EXERCISE REQUIREMENTS:
For the records below, output each line exactly as it appears, from the first through the line with "- GpSimd idles".

::: SOURCE RECORDS :::

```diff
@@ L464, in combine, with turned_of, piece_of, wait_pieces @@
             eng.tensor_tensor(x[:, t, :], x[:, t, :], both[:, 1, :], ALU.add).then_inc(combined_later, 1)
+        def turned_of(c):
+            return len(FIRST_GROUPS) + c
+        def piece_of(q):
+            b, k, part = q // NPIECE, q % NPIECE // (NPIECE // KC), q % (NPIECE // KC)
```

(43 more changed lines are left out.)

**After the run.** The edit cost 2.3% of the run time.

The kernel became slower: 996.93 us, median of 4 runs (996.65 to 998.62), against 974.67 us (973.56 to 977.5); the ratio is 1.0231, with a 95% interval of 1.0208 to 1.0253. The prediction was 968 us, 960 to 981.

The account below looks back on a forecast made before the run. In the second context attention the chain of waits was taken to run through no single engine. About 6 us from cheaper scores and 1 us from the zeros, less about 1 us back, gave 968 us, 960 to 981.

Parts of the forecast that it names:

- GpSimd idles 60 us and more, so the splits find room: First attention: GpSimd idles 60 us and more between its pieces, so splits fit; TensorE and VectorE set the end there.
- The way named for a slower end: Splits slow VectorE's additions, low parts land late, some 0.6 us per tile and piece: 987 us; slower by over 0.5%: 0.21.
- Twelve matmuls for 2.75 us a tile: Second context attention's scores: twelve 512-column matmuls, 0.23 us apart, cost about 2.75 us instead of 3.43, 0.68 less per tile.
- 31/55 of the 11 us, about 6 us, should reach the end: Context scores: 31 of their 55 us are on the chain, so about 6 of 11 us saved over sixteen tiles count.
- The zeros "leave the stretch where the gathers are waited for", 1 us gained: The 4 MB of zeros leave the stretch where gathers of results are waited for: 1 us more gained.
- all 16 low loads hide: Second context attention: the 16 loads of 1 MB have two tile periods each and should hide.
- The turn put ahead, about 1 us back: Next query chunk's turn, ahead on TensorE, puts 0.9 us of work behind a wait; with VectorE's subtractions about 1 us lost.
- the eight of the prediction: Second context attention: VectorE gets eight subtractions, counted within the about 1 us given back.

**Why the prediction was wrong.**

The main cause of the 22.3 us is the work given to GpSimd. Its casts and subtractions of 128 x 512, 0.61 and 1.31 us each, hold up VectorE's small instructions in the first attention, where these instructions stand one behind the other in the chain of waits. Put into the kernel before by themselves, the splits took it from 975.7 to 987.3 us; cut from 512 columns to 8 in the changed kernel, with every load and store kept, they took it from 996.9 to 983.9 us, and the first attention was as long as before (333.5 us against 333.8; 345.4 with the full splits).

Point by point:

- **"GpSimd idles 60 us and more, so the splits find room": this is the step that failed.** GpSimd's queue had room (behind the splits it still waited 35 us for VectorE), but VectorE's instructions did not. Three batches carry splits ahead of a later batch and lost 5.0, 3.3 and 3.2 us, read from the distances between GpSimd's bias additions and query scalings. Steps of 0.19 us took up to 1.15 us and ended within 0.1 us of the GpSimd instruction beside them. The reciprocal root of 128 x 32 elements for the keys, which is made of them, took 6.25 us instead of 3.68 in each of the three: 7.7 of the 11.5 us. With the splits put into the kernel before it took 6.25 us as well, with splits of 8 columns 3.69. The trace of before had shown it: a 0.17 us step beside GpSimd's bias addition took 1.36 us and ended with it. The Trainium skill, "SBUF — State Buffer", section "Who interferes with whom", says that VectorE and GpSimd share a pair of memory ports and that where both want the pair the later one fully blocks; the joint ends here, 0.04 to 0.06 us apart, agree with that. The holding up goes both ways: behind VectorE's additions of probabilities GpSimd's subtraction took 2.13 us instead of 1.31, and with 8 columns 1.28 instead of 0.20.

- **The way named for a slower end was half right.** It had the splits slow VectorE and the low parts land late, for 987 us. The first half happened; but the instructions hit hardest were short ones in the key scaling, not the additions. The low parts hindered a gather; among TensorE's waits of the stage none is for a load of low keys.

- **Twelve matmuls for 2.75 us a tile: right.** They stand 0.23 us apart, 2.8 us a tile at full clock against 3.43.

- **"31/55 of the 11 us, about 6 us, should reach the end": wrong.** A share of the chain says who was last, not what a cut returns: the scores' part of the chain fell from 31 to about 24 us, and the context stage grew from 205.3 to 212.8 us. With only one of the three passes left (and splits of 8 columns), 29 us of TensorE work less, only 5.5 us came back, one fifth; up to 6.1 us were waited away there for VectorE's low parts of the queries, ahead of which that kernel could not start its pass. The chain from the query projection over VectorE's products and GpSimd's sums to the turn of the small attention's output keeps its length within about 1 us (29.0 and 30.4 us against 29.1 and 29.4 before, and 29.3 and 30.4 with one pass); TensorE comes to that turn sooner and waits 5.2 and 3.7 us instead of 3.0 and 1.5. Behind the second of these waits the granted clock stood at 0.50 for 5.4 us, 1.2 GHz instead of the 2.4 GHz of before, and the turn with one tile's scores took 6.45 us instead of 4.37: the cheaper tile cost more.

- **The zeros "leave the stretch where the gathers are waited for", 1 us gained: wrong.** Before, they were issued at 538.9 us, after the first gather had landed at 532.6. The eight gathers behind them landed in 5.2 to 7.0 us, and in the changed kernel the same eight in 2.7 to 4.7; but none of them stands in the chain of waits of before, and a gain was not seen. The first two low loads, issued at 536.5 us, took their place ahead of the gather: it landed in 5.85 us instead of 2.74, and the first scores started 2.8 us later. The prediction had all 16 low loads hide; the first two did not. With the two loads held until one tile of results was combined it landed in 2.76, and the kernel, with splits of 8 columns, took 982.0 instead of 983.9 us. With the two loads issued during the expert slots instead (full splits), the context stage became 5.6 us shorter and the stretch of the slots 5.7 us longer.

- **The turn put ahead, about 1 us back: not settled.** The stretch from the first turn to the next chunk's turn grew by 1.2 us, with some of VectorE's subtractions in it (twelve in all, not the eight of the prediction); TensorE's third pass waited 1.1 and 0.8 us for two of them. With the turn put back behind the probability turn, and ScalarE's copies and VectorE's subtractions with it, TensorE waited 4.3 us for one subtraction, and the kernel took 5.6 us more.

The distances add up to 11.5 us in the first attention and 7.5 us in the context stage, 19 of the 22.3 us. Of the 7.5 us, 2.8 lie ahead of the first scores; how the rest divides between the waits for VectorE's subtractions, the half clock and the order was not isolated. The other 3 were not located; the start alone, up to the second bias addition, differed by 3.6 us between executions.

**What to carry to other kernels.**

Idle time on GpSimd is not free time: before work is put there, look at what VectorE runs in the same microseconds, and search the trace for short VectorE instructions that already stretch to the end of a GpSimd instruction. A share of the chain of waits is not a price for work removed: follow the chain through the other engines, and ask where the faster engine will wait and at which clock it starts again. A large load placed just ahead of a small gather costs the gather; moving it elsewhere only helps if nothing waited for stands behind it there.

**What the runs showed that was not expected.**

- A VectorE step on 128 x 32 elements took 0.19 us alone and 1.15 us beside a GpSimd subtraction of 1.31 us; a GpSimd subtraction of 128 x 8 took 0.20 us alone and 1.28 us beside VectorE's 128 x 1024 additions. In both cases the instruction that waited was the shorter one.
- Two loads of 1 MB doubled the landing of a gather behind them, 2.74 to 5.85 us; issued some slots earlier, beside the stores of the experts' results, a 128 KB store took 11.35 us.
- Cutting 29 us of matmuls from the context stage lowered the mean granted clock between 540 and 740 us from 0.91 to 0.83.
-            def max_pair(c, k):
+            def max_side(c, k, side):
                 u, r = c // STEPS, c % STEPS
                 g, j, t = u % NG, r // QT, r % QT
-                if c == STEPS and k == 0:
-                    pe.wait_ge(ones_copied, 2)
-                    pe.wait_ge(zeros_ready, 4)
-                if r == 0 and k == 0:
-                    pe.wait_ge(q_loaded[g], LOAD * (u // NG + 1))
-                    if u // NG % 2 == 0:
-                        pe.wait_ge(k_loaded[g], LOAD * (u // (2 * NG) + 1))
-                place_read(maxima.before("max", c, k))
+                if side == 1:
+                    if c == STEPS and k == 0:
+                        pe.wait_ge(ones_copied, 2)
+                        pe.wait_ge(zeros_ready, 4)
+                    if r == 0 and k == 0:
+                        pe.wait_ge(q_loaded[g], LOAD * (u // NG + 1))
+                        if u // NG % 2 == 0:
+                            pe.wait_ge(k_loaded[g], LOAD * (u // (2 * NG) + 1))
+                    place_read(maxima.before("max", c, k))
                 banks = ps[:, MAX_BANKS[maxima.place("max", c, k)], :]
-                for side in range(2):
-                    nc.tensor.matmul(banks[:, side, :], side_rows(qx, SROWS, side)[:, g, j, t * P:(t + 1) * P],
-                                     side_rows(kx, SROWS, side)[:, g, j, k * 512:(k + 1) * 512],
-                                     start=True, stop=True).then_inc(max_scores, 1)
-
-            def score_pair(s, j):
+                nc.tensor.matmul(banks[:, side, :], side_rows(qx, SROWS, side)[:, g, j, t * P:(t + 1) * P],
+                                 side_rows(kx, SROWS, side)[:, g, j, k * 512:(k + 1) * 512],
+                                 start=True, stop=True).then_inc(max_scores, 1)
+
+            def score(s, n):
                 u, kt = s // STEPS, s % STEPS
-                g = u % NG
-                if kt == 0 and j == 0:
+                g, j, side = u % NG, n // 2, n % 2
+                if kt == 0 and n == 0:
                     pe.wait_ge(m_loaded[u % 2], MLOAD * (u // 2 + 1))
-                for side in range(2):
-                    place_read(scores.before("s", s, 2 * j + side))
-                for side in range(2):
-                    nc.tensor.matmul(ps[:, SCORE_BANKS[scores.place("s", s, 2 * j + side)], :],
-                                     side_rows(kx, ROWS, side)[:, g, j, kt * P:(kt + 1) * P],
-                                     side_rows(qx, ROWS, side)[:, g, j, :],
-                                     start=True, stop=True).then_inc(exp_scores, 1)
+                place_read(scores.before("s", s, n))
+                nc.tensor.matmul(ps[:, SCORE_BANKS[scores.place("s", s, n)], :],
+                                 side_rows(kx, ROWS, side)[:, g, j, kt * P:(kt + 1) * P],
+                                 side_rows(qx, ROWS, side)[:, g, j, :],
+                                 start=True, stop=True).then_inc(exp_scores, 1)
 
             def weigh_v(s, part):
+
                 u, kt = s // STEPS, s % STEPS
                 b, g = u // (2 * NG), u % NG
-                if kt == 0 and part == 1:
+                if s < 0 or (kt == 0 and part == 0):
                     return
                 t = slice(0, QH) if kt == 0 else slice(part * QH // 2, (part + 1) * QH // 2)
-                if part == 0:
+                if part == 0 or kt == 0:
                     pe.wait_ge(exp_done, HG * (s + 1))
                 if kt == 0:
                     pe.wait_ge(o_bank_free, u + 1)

:::

COMPLETED TASK:
```diff
@@ L464, in combine, with turned_of, piece_of, wait_pieces @@
             eng.tensor_tensor(x[:, t, :], x[:, t, :], both[:, 1, :], ALU.add).then_inc(combined_later, 1)
+        def turned_of(c):
+            return len(FIRST_GROUPS) + c
+        def piece_of(q):
+            b, k, part = q // NPIECE, q % NPIECE // (NPIECE // KC), q % (NPIECE // KC)
```

(43 more changed lines are left out.)

**After the run.** The edit cost 2.3% of the run time.

The kernel became slower: 996.93 us, median of 4 runs (996.65 to 998.62), against 974.67 us (973.56 to 977.5); the ratio is 1.0231, with a 95% interval of 1.0208 to 1.0253. The prediction was 968 us, 960 to 981.

The account below looks back on a forecast made before the run. In the second context attention the chain of waits was taken to run through no single engine. About 6 us from cheaper scores and 1 us from the zeros, less about 1 us back, gave 968 us, 960 to 981.

Parts of the forecast that it names:

- GpSimd idles 60 us and more, so the splits find room: First attention: GpSimd idles 60 us and more between its pieces, so splits fit; TensorE and VectorE set the end there.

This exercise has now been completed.